Excerpts from a dataset
######

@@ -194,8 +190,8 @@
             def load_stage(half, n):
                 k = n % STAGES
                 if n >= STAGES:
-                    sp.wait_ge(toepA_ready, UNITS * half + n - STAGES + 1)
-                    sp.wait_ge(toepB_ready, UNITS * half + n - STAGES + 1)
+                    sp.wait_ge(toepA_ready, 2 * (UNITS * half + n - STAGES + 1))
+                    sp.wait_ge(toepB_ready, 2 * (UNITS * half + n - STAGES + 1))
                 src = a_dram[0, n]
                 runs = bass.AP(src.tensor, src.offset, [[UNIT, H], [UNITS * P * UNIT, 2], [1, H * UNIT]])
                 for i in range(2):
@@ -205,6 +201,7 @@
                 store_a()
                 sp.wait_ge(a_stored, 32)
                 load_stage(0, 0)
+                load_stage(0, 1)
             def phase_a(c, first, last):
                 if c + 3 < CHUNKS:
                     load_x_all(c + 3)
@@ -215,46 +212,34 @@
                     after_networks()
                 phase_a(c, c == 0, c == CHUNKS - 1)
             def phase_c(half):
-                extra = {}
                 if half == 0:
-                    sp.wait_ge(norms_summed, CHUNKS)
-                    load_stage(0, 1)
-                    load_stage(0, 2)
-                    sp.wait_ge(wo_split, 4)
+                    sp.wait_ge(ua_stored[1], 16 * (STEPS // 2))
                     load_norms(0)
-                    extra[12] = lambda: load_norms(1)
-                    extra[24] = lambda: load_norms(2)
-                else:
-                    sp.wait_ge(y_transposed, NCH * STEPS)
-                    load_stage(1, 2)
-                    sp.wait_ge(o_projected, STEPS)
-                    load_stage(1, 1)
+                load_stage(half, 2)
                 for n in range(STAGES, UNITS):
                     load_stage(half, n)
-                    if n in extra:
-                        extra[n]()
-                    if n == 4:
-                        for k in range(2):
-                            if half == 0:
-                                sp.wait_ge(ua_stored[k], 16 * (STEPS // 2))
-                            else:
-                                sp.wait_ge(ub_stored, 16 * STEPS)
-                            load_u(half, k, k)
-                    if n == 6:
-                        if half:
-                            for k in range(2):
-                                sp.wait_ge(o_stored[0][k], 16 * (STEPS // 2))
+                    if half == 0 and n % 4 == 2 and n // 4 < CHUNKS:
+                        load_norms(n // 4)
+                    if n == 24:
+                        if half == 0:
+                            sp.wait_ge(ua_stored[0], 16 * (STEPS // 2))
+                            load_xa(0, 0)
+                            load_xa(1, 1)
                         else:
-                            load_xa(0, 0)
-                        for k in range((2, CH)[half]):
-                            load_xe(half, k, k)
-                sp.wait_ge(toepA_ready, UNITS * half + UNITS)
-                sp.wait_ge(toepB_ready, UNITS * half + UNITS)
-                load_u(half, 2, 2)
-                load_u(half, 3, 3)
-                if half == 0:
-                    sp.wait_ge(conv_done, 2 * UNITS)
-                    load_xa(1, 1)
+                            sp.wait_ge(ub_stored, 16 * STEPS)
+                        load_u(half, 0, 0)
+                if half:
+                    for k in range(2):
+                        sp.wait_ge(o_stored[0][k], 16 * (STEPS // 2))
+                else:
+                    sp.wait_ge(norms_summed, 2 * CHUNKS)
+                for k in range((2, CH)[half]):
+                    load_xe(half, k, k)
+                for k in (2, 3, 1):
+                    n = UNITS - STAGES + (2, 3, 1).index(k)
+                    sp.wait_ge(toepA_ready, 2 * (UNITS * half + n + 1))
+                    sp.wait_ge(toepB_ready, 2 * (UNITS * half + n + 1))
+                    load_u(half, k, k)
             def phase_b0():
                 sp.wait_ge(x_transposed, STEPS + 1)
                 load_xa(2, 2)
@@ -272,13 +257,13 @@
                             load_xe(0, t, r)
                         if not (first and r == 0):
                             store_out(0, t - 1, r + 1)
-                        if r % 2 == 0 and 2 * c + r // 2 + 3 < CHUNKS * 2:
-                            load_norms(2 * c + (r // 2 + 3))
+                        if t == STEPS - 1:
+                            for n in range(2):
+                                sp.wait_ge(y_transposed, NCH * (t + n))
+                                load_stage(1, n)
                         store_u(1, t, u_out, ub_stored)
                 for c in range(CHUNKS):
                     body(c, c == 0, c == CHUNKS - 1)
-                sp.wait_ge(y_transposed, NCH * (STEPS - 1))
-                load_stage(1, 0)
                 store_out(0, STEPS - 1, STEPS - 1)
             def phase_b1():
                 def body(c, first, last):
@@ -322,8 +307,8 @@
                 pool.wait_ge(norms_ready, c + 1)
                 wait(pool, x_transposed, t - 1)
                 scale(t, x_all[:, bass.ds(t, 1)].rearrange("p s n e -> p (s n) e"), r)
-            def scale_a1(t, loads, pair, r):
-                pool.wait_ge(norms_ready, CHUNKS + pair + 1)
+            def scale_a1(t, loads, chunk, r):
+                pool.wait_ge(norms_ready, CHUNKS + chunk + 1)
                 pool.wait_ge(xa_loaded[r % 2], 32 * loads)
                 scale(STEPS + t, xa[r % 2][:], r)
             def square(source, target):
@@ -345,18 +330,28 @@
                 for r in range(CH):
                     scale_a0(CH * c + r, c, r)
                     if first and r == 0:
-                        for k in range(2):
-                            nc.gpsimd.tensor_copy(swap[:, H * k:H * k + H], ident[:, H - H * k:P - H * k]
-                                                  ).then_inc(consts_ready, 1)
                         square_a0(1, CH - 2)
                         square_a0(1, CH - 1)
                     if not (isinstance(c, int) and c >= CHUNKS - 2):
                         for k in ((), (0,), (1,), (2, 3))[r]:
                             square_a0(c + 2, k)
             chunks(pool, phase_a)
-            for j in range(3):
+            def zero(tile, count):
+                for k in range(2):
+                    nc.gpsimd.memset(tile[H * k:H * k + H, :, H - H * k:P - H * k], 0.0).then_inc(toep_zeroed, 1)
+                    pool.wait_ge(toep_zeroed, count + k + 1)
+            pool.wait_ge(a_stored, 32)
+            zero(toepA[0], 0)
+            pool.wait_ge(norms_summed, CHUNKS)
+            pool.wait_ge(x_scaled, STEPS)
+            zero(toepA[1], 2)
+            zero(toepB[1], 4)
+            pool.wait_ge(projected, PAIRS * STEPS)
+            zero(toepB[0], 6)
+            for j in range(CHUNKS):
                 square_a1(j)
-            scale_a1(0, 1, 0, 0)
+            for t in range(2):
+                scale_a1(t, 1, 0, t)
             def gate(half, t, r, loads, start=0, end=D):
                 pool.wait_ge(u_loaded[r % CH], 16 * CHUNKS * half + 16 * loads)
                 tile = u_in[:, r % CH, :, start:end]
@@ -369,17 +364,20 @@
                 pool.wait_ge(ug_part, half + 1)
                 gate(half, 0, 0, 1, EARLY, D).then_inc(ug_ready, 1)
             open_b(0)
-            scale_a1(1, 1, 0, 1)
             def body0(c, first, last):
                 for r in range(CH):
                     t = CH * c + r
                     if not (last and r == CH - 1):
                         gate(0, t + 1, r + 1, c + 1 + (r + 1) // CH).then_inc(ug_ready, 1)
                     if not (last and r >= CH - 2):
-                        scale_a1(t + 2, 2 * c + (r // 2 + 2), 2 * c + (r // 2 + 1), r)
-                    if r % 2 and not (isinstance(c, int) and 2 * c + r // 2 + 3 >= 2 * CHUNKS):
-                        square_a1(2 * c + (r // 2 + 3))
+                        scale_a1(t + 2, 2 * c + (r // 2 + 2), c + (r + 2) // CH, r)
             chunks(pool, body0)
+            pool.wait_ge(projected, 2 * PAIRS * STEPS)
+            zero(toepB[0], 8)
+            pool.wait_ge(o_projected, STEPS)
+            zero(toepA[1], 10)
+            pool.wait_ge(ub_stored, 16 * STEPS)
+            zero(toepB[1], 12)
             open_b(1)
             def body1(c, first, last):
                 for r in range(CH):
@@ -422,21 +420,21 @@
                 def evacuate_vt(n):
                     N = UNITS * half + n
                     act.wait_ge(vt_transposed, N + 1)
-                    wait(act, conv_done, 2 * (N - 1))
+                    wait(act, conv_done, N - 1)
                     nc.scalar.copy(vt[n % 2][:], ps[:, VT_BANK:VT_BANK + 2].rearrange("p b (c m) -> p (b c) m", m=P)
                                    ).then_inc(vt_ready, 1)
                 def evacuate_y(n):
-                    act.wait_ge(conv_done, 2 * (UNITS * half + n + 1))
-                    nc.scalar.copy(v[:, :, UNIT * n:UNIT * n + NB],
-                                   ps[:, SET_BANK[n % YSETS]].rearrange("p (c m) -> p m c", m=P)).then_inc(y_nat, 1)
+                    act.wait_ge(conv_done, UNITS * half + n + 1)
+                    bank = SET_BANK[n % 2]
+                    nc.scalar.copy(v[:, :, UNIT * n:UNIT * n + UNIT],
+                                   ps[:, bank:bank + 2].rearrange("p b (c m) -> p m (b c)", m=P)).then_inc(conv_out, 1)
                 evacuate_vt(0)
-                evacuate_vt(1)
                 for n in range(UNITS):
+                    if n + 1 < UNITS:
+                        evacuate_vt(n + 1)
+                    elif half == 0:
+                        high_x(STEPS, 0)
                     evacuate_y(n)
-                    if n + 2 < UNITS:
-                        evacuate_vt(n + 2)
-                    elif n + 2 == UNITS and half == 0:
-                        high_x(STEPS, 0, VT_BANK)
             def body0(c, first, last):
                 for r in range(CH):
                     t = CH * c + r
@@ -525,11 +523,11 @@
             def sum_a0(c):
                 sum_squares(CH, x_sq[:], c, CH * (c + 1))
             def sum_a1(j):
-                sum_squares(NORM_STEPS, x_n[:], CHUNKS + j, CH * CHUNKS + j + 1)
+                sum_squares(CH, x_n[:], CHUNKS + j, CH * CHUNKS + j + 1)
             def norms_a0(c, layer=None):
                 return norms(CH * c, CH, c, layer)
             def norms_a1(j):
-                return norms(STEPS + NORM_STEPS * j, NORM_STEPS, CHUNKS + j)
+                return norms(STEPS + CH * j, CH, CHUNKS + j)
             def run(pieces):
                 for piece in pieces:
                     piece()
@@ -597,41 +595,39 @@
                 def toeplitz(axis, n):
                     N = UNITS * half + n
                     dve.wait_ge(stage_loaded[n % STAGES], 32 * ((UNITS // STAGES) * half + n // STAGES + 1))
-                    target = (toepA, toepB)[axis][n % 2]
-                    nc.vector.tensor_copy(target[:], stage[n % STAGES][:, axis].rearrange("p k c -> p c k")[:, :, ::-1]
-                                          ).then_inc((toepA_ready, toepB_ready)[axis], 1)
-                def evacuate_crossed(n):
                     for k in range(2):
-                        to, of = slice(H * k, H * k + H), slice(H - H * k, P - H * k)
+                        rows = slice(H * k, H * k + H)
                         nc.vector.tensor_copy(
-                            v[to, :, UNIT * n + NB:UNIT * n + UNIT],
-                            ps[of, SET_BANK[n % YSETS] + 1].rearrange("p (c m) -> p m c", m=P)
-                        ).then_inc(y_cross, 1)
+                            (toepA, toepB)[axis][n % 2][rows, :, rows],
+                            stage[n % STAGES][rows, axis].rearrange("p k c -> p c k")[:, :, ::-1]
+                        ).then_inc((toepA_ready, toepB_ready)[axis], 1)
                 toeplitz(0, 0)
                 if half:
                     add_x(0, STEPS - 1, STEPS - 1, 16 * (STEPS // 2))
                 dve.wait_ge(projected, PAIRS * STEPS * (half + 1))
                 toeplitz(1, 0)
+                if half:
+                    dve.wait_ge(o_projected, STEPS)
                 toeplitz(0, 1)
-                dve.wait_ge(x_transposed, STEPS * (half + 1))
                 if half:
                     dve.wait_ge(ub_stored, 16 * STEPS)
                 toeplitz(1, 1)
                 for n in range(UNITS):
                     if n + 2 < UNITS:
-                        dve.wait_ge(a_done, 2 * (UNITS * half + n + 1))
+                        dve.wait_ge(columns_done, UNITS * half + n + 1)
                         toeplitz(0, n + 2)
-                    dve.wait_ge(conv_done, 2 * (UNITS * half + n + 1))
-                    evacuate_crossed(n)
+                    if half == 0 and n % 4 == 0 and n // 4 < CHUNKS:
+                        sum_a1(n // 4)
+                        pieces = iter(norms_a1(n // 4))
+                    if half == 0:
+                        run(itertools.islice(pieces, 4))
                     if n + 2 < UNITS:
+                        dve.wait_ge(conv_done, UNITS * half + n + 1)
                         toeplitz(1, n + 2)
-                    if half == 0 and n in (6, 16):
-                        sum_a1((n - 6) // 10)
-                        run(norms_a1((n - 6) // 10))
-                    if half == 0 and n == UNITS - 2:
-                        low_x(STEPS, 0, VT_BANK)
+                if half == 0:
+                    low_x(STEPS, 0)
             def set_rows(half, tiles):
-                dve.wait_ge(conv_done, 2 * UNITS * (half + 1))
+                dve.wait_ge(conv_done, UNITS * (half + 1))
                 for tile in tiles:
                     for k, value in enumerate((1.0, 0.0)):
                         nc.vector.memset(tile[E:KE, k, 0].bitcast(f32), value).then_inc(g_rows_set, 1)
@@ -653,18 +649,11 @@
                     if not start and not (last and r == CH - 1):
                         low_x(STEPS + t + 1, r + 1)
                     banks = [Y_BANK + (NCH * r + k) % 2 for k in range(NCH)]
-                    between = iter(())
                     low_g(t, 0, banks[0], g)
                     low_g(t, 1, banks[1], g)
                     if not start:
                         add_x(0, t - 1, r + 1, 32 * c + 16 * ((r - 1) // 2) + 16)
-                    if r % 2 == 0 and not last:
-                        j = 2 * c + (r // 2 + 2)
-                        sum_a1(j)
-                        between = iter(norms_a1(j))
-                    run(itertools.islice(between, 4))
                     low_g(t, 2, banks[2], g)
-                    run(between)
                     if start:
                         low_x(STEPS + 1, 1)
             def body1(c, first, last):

######

◆ PROBLEM TO WORK ON: Find the number of lines in the entries above that hold the string "axis", and write only that number.

◆ PROBLEM SOLUTION: 7